AIM OF THE EXERCISE
Among the entries below, find the lines holding "tenths" and copy them.

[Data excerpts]
•••

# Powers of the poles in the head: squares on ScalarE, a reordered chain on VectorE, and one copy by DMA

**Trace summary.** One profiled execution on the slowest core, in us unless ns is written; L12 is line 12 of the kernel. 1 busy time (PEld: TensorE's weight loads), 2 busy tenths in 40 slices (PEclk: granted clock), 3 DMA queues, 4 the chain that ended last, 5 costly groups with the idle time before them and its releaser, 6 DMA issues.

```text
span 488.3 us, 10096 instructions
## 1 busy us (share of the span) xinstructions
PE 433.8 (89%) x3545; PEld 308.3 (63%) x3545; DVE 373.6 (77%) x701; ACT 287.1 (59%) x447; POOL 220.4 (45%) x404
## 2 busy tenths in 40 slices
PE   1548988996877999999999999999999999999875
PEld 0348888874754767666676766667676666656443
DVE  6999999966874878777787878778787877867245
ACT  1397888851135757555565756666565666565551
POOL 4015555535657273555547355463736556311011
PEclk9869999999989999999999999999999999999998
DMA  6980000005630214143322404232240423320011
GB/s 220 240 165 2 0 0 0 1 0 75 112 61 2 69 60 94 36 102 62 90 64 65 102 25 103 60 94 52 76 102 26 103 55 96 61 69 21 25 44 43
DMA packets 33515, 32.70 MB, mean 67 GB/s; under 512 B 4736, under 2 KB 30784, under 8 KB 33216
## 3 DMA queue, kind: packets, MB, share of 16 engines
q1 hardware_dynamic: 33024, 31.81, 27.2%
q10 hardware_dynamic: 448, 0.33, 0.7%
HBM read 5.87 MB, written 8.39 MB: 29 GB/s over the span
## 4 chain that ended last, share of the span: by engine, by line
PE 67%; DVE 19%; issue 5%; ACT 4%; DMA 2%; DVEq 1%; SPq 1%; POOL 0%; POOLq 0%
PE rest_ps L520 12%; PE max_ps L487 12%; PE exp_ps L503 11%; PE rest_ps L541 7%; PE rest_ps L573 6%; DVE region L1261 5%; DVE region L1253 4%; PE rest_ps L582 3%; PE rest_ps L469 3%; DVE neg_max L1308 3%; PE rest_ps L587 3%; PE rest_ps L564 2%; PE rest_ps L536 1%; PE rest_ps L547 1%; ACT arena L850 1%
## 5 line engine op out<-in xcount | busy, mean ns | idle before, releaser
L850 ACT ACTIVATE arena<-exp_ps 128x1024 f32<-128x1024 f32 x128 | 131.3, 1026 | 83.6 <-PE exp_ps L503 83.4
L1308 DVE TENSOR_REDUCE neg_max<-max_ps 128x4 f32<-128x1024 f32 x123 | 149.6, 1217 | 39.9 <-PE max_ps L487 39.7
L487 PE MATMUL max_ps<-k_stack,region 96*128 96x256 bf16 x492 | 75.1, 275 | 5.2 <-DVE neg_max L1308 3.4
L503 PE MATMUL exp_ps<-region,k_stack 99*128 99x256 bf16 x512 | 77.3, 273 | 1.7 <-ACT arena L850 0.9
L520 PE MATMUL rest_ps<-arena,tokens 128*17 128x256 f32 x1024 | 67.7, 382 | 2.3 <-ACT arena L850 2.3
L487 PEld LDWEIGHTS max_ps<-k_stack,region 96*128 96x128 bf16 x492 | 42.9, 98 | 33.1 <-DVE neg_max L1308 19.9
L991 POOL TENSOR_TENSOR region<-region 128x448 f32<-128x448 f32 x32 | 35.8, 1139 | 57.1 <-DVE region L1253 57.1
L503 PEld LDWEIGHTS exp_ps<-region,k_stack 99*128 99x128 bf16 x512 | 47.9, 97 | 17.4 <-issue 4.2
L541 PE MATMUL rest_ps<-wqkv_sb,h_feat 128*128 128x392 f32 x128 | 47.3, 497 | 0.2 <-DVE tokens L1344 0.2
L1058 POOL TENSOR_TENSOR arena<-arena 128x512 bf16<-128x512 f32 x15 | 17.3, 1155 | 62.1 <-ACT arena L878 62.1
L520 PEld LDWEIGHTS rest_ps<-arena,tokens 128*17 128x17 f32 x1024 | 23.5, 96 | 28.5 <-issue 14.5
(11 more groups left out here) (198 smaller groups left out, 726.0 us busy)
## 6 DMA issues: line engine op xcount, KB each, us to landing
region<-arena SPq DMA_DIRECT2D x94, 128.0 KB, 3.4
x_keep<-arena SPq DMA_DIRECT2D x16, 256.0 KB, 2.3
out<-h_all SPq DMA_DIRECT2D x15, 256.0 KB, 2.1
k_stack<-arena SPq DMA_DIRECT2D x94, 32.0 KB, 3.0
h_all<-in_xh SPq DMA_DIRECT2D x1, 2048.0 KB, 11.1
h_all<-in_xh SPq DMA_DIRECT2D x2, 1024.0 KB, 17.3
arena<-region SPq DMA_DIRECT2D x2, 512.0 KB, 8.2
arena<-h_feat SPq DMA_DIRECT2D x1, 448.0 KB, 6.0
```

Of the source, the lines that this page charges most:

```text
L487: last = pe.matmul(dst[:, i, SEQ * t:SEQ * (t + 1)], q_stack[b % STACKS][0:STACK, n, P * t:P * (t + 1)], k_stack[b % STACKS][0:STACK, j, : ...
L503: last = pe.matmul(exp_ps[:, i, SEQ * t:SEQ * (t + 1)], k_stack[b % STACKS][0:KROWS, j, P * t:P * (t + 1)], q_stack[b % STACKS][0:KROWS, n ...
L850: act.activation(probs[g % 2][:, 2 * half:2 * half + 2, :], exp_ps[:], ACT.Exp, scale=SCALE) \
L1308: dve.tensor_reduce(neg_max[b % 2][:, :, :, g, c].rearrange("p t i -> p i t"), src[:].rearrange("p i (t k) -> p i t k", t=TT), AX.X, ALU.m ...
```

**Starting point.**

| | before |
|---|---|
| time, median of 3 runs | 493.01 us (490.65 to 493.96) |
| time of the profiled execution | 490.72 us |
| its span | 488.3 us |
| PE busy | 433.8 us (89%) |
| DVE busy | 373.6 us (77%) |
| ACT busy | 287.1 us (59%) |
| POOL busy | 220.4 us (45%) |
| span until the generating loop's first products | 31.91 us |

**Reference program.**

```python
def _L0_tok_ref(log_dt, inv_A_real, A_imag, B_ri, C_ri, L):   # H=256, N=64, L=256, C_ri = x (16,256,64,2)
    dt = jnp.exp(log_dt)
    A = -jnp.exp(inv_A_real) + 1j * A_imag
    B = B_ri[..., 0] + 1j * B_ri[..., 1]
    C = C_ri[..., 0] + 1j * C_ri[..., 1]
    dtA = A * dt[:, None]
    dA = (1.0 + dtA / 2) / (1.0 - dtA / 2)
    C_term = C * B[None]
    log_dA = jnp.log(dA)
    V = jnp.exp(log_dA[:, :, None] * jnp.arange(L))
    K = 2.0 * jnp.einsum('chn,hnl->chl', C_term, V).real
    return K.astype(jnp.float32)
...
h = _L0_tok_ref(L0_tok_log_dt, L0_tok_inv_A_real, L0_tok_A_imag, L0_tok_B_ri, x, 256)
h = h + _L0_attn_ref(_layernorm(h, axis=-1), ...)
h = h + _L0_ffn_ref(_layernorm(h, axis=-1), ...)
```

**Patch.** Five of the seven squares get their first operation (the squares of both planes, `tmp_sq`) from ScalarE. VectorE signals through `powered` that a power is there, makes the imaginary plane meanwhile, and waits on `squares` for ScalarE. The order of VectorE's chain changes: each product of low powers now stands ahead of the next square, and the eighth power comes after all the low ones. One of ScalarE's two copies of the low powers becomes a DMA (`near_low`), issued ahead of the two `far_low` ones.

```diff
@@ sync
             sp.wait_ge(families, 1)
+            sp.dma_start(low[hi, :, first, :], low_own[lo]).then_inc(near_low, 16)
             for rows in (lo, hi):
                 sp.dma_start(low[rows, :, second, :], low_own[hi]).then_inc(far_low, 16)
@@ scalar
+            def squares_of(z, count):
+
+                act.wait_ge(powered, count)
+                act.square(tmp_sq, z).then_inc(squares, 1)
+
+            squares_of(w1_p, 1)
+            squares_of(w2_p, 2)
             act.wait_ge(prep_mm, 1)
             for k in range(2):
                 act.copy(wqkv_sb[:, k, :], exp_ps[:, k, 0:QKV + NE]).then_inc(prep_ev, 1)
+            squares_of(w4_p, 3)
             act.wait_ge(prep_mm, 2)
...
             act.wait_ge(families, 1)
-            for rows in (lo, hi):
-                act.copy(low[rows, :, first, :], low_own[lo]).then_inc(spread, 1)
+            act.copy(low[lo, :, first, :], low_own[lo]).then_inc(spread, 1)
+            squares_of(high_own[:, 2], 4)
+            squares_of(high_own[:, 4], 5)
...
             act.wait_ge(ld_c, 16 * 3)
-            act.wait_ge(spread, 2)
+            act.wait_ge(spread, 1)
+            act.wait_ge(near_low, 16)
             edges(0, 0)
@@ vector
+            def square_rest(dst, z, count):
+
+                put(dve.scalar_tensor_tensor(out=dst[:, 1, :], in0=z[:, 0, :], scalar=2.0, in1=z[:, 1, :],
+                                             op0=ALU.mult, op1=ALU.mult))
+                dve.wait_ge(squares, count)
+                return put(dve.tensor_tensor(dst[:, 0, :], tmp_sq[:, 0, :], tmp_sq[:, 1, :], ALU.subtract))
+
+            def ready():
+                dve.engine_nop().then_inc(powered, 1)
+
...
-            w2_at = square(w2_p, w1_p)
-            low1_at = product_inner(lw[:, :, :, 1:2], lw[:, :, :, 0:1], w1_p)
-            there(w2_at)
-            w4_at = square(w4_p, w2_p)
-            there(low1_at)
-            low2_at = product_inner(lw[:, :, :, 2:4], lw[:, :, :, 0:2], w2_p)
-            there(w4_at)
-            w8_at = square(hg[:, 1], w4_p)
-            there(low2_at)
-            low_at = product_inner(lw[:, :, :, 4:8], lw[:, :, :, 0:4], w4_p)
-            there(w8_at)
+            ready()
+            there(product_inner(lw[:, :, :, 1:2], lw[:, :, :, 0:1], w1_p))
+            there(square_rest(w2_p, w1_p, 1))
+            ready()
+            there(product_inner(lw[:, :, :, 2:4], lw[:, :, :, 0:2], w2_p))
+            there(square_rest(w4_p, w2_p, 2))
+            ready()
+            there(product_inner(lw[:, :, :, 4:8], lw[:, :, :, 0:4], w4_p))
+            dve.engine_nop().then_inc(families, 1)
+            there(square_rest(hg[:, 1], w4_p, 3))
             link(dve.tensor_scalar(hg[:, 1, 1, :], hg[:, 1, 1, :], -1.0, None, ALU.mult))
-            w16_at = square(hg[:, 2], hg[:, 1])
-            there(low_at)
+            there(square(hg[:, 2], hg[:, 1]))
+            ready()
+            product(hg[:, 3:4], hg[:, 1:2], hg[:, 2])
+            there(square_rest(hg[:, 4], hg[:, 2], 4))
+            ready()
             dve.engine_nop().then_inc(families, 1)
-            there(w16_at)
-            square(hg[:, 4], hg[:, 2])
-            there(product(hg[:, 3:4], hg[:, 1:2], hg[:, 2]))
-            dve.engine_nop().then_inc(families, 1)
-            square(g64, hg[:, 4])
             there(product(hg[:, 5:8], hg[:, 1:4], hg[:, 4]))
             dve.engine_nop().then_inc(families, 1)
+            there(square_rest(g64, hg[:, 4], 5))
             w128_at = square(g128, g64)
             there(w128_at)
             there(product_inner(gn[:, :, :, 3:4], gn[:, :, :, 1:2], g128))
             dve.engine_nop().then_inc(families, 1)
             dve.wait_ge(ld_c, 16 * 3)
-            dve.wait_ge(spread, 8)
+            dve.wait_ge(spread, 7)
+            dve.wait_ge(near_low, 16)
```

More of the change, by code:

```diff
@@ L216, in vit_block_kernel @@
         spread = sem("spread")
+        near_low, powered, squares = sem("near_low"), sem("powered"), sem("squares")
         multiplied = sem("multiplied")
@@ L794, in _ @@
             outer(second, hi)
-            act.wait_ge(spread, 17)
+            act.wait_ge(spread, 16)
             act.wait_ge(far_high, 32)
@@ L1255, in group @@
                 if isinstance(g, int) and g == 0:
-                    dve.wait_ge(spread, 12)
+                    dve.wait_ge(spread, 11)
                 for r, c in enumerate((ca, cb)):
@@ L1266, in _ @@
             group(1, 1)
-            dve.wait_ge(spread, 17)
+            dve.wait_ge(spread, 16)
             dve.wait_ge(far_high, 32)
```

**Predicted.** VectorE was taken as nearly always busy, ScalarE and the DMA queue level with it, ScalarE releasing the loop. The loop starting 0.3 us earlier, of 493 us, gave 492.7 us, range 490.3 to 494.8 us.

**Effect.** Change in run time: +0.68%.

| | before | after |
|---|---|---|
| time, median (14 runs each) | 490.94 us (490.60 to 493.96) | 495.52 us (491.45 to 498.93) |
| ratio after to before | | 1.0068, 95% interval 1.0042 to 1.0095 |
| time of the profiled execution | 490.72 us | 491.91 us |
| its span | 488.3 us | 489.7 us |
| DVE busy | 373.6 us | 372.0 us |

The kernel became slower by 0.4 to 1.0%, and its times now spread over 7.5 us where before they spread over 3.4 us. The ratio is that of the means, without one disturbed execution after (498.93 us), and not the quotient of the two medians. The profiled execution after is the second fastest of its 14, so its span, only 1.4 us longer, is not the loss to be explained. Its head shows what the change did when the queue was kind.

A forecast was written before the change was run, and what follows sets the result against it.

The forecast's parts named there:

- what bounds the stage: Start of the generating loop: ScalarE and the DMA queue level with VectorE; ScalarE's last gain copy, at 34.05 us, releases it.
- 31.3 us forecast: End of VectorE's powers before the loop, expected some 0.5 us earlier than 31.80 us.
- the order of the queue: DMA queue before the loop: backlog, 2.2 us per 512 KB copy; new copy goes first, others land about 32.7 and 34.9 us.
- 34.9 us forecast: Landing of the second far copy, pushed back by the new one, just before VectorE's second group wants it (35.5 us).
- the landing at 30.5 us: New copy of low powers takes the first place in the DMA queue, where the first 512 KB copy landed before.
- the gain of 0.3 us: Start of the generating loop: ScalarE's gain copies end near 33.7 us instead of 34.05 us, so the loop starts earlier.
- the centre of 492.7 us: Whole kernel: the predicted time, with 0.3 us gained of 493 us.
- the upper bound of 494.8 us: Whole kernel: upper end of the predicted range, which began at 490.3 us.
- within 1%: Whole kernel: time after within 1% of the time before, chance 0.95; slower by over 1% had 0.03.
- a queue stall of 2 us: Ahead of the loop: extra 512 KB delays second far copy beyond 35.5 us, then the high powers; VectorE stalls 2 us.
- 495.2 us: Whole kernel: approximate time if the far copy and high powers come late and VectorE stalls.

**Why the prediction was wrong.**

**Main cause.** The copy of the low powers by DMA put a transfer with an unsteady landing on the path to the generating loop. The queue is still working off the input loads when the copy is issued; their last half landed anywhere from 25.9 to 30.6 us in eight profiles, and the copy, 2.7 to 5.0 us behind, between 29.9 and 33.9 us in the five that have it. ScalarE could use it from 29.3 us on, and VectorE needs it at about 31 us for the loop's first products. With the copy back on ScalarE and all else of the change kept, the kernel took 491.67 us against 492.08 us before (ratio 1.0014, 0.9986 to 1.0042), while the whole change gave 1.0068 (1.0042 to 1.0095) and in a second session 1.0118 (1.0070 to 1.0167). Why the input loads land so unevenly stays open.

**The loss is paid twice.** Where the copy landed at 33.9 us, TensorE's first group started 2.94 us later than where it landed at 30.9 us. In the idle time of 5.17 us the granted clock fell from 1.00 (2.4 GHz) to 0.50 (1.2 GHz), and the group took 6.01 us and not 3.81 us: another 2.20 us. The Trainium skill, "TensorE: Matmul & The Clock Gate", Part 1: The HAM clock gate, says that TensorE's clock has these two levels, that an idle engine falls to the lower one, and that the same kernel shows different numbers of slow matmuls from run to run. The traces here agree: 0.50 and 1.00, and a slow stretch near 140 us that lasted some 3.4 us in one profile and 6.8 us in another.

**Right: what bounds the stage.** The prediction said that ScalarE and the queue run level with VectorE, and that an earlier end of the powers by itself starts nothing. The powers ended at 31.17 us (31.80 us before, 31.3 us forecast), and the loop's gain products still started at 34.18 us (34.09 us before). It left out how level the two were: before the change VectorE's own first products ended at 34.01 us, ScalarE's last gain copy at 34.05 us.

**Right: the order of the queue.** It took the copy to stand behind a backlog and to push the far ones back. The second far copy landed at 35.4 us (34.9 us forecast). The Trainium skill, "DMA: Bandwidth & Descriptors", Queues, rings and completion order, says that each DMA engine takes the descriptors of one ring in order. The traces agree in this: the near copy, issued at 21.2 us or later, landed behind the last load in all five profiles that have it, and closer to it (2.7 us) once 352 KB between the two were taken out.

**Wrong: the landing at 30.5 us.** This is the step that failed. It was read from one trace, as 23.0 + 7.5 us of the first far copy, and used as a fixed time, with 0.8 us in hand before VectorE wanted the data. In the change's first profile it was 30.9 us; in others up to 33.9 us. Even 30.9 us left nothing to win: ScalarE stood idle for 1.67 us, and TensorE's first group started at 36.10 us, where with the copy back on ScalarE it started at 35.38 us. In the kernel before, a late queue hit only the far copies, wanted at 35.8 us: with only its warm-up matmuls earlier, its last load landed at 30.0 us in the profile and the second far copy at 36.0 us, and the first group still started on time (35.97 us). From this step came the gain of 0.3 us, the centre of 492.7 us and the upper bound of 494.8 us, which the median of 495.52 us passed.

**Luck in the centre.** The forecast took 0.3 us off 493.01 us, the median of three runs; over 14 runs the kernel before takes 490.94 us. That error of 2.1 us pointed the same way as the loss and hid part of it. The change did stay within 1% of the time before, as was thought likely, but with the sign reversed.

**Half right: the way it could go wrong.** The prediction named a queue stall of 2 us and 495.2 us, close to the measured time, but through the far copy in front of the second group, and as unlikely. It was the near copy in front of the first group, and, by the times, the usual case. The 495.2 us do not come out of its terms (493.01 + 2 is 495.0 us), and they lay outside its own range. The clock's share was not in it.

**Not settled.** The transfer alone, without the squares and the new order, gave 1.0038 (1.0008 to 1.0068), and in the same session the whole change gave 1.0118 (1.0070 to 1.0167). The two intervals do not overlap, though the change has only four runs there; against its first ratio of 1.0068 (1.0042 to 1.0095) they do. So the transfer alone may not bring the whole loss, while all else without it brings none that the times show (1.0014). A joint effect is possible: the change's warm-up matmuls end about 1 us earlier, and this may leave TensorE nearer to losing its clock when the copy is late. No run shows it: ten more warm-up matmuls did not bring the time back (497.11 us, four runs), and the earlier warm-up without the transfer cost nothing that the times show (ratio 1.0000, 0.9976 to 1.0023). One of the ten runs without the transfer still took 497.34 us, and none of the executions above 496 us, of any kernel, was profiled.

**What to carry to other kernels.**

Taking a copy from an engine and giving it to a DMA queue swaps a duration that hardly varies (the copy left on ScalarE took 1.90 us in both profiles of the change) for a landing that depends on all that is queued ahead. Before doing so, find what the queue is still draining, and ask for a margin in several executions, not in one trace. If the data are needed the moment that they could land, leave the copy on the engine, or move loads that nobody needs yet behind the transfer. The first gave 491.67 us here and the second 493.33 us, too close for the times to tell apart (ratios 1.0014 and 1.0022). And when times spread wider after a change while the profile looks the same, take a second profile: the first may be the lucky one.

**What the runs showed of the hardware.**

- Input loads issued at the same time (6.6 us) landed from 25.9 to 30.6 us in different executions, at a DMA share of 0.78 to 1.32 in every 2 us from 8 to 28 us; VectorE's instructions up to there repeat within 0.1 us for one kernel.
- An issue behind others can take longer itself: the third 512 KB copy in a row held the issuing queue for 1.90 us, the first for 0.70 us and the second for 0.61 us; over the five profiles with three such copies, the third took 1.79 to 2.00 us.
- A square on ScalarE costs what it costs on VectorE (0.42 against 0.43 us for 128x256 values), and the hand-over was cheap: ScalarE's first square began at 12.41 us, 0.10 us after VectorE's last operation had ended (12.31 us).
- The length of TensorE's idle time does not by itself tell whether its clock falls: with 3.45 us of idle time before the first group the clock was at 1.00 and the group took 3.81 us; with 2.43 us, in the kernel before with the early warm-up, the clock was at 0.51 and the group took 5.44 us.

•••

TASK ANSWER
**Trace summary.** One profiled execution on the slowest core, in us unless ns is written; L12 is line 12 of the kernel. 1 busy time (PEld: TensorE's weight loads), 2 busy tenths in 40 slices (PEclk: granted clock), 3 DMA queues, 4 the chain that ended last, 5 costly groups with the idle time before them and its releaser, 6 DMA issues.
## 2 busy tenths in 40 slices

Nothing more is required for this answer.